> **WHAT TO DO**:
Only the number is wanted: state how many lines of the data below contain the word "return".

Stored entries

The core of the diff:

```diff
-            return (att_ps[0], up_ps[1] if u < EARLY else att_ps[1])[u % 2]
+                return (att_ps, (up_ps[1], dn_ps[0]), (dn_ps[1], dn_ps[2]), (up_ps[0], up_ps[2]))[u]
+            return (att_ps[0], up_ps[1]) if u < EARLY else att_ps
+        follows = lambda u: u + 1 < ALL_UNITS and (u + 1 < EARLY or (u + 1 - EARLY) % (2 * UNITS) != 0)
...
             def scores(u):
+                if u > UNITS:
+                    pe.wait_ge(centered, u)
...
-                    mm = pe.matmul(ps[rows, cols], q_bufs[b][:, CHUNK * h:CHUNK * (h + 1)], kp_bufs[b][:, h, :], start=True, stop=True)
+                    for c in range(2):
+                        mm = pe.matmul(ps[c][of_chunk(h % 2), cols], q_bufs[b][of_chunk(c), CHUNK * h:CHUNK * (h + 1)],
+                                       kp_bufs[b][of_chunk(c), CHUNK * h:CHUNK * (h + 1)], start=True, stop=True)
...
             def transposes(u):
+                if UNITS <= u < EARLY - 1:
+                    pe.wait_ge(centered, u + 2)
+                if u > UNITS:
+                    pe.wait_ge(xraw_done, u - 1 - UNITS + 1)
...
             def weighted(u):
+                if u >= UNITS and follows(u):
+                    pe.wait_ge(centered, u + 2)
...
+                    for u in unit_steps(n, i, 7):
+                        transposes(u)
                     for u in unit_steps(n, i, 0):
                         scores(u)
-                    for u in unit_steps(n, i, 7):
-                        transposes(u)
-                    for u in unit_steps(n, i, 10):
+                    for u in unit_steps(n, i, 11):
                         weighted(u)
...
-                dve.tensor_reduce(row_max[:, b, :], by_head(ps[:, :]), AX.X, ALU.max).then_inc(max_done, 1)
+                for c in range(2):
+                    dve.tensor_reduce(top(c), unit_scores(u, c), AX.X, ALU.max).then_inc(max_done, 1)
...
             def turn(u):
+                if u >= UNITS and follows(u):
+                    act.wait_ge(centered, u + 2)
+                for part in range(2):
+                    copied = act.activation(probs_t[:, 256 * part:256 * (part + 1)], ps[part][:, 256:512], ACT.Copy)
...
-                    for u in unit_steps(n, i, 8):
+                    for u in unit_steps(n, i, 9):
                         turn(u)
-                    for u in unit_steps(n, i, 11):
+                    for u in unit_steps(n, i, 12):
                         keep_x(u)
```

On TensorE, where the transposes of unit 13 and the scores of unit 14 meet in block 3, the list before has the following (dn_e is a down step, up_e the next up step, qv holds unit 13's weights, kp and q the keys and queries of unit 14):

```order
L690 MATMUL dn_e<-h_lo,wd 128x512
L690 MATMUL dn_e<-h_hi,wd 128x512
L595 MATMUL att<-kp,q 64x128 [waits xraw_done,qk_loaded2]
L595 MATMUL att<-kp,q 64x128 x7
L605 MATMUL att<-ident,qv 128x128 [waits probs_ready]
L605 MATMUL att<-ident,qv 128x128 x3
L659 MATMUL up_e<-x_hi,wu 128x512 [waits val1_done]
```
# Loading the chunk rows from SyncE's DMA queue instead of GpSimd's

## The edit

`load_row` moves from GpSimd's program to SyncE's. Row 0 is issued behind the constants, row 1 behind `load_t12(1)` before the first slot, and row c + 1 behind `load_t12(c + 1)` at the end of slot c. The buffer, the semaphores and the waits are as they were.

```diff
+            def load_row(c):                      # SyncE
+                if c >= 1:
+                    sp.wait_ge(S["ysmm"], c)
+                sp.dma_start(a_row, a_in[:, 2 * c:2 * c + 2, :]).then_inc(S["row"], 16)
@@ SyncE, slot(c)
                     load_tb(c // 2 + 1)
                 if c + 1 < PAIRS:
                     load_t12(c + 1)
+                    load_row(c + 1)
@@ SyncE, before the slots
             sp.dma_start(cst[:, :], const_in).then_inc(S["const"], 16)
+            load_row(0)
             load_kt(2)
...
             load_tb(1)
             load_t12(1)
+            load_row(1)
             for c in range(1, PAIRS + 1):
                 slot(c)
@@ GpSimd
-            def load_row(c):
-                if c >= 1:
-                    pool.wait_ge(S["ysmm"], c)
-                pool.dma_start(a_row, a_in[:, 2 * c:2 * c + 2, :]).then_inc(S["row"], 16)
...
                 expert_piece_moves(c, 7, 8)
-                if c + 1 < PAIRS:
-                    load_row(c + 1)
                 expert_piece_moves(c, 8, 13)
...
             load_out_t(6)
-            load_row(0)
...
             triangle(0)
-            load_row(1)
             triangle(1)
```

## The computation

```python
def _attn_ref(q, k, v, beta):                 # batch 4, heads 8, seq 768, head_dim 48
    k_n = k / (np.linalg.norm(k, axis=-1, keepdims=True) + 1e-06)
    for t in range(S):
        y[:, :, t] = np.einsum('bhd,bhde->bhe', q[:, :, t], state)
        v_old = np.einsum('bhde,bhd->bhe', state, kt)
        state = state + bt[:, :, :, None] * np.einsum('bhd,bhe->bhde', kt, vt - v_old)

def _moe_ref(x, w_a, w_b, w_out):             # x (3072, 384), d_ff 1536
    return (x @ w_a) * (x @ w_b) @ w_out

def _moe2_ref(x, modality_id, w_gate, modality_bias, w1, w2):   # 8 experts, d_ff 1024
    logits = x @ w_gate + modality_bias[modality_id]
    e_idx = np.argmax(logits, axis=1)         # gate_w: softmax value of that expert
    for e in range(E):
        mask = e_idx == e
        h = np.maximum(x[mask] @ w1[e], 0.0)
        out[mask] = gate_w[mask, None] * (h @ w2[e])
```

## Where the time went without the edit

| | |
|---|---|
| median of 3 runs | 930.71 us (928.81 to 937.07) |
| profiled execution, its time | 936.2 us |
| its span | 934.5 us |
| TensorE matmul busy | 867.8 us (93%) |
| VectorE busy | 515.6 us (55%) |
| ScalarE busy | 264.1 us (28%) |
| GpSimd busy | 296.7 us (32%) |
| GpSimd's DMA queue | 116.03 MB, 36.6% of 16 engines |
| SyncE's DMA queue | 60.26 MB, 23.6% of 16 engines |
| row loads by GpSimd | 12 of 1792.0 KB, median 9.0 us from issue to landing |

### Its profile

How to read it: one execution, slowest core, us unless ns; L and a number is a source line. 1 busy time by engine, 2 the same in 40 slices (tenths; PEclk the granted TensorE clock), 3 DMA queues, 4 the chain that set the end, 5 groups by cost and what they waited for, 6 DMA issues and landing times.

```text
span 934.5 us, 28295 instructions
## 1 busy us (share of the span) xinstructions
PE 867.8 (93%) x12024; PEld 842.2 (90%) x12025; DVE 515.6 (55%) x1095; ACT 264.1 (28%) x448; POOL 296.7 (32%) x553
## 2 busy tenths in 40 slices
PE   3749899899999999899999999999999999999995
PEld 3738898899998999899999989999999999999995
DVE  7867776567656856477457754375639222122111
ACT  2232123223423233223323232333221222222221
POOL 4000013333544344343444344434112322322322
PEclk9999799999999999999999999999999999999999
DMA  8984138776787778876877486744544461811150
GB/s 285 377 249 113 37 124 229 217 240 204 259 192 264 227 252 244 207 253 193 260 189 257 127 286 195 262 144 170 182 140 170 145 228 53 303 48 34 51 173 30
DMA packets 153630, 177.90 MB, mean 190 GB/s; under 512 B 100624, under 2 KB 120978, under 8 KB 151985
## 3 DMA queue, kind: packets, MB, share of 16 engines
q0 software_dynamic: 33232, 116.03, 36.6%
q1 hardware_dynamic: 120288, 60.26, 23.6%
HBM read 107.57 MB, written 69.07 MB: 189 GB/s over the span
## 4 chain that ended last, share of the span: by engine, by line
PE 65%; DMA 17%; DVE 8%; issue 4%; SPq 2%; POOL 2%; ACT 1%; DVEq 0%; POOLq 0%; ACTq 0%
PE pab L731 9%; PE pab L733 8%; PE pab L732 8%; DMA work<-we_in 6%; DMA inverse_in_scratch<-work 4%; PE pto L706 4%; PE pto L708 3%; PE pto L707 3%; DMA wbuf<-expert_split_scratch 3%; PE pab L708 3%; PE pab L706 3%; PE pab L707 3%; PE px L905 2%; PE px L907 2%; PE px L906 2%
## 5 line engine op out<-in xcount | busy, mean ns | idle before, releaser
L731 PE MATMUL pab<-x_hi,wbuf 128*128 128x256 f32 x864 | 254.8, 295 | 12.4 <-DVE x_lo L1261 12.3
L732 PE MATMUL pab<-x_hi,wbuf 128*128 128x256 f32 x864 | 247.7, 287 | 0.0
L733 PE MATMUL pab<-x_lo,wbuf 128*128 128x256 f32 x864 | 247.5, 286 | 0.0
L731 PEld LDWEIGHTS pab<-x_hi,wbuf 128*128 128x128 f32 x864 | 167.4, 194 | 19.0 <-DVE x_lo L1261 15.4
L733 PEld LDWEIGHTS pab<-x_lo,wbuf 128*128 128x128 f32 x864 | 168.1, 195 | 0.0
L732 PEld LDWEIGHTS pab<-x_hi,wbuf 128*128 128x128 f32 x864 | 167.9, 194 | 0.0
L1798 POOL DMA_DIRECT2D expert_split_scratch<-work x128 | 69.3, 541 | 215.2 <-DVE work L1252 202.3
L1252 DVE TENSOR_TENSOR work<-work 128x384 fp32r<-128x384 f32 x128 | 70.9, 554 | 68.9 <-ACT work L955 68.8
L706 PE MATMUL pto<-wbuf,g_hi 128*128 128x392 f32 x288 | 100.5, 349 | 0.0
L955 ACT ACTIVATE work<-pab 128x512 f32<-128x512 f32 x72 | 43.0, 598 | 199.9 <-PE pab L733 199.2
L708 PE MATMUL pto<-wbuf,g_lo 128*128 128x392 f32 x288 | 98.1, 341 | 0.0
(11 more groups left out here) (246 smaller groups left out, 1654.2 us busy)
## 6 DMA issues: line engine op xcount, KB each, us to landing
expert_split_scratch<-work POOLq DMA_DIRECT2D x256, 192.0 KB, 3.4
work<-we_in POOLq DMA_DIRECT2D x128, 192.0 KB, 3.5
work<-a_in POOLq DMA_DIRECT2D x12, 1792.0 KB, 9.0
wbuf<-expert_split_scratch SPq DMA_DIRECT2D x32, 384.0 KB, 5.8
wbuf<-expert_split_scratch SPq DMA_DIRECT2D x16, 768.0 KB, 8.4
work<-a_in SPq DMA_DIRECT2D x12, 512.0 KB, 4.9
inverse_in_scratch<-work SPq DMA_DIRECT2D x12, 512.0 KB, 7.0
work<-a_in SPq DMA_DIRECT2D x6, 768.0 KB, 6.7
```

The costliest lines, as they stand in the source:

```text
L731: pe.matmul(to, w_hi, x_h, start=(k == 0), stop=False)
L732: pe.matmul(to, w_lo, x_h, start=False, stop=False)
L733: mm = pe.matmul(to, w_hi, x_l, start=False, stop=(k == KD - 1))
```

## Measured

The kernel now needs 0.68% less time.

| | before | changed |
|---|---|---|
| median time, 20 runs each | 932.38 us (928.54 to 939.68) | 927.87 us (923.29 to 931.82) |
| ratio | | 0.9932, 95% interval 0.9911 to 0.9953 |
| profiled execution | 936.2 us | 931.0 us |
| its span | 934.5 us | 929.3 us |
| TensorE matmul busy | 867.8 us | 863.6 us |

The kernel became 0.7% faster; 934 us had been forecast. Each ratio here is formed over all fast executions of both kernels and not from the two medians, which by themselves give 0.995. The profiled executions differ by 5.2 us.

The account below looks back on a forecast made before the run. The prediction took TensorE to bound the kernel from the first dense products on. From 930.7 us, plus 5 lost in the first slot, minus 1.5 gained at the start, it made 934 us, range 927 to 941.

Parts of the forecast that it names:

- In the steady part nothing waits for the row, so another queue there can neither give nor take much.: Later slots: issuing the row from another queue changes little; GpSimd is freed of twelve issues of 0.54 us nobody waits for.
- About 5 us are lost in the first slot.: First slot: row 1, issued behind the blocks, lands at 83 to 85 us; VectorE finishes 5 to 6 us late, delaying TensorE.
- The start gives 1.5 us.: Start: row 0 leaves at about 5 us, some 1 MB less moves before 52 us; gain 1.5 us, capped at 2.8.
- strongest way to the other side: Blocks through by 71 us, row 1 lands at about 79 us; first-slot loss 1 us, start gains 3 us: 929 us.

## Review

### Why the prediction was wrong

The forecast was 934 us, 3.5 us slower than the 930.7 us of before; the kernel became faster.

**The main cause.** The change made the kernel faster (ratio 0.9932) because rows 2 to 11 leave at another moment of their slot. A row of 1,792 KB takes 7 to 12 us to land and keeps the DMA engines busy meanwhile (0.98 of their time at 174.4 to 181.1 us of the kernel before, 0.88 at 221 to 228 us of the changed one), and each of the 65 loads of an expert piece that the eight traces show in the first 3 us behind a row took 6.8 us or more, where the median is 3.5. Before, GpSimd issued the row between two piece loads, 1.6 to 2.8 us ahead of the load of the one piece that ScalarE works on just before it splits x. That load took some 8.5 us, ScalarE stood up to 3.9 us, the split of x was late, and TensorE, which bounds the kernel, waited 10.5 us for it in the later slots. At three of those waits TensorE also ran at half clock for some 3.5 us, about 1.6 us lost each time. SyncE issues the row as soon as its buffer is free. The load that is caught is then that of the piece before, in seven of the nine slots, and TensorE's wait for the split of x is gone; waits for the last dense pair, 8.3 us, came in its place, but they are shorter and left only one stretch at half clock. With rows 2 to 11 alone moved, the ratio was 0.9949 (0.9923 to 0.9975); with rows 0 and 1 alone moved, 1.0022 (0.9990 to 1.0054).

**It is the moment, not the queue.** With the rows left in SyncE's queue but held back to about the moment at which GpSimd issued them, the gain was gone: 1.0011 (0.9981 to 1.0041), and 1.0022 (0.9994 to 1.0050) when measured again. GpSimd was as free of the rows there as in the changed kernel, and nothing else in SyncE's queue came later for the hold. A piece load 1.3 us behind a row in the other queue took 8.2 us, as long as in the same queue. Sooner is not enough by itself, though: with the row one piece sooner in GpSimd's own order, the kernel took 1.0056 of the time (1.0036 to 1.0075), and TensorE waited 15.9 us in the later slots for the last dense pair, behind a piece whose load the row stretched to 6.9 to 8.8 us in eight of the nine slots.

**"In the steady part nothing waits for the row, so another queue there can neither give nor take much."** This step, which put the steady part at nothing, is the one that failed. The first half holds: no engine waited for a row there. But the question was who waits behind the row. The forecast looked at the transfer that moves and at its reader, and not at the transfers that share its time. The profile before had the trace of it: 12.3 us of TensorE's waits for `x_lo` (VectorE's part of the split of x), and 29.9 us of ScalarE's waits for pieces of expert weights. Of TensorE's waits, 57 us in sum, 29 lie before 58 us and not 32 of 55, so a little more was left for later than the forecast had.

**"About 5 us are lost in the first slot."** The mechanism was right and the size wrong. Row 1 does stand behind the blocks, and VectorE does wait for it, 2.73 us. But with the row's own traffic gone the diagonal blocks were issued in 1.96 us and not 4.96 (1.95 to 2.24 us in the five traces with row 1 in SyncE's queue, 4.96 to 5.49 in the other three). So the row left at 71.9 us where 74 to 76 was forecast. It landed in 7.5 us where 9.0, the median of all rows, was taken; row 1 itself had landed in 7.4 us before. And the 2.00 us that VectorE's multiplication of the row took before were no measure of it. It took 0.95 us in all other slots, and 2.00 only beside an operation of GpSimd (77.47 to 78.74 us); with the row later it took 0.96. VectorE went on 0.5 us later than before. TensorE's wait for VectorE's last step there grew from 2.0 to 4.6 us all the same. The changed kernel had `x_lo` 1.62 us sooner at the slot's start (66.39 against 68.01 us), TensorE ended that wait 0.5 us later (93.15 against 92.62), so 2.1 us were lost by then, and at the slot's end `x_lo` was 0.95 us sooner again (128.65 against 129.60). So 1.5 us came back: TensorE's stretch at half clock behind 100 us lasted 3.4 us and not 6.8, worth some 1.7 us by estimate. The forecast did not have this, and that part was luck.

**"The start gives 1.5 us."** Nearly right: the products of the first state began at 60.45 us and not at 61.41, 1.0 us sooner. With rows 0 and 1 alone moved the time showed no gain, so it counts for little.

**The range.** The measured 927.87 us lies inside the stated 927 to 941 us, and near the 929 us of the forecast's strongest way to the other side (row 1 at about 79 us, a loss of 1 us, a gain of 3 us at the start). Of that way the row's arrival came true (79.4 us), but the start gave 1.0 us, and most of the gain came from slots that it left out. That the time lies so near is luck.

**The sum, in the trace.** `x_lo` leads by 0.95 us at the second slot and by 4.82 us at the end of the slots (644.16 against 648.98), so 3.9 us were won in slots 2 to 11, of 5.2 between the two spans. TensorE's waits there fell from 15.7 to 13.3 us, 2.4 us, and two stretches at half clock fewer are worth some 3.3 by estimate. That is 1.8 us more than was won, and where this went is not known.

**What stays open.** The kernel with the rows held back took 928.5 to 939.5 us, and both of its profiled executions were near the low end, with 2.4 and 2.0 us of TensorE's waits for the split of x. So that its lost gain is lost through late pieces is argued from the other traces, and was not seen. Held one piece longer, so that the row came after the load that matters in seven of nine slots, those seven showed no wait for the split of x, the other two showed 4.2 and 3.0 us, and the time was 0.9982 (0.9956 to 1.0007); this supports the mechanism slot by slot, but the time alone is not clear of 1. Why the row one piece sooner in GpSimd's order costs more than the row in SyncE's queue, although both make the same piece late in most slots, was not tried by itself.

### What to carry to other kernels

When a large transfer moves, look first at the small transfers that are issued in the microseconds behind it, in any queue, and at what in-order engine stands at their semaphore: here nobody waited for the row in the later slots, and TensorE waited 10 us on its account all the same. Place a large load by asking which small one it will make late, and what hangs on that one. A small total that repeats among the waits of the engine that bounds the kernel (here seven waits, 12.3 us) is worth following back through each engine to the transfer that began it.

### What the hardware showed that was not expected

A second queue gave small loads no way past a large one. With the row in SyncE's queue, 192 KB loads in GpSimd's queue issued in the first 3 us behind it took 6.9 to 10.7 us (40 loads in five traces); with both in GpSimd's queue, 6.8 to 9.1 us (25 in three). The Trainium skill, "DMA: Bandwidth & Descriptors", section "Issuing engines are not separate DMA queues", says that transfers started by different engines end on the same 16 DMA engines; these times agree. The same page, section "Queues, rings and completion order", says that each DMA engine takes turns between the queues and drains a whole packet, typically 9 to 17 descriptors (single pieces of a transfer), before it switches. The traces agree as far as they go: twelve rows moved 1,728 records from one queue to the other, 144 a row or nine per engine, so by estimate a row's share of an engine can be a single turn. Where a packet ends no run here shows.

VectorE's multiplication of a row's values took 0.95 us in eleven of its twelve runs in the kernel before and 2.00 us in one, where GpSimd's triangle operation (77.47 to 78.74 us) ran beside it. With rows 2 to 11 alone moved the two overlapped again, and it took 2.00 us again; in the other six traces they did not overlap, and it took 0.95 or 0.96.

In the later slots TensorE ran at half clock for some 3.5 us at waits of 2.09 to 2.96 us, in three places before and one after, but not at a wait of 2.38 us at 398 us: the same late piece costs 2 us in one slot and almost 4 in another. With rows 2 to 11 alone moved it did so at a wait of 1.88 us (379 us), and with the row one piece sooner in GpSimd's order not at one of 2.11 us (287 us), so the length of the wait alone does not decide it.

> **SOLUTION**:
4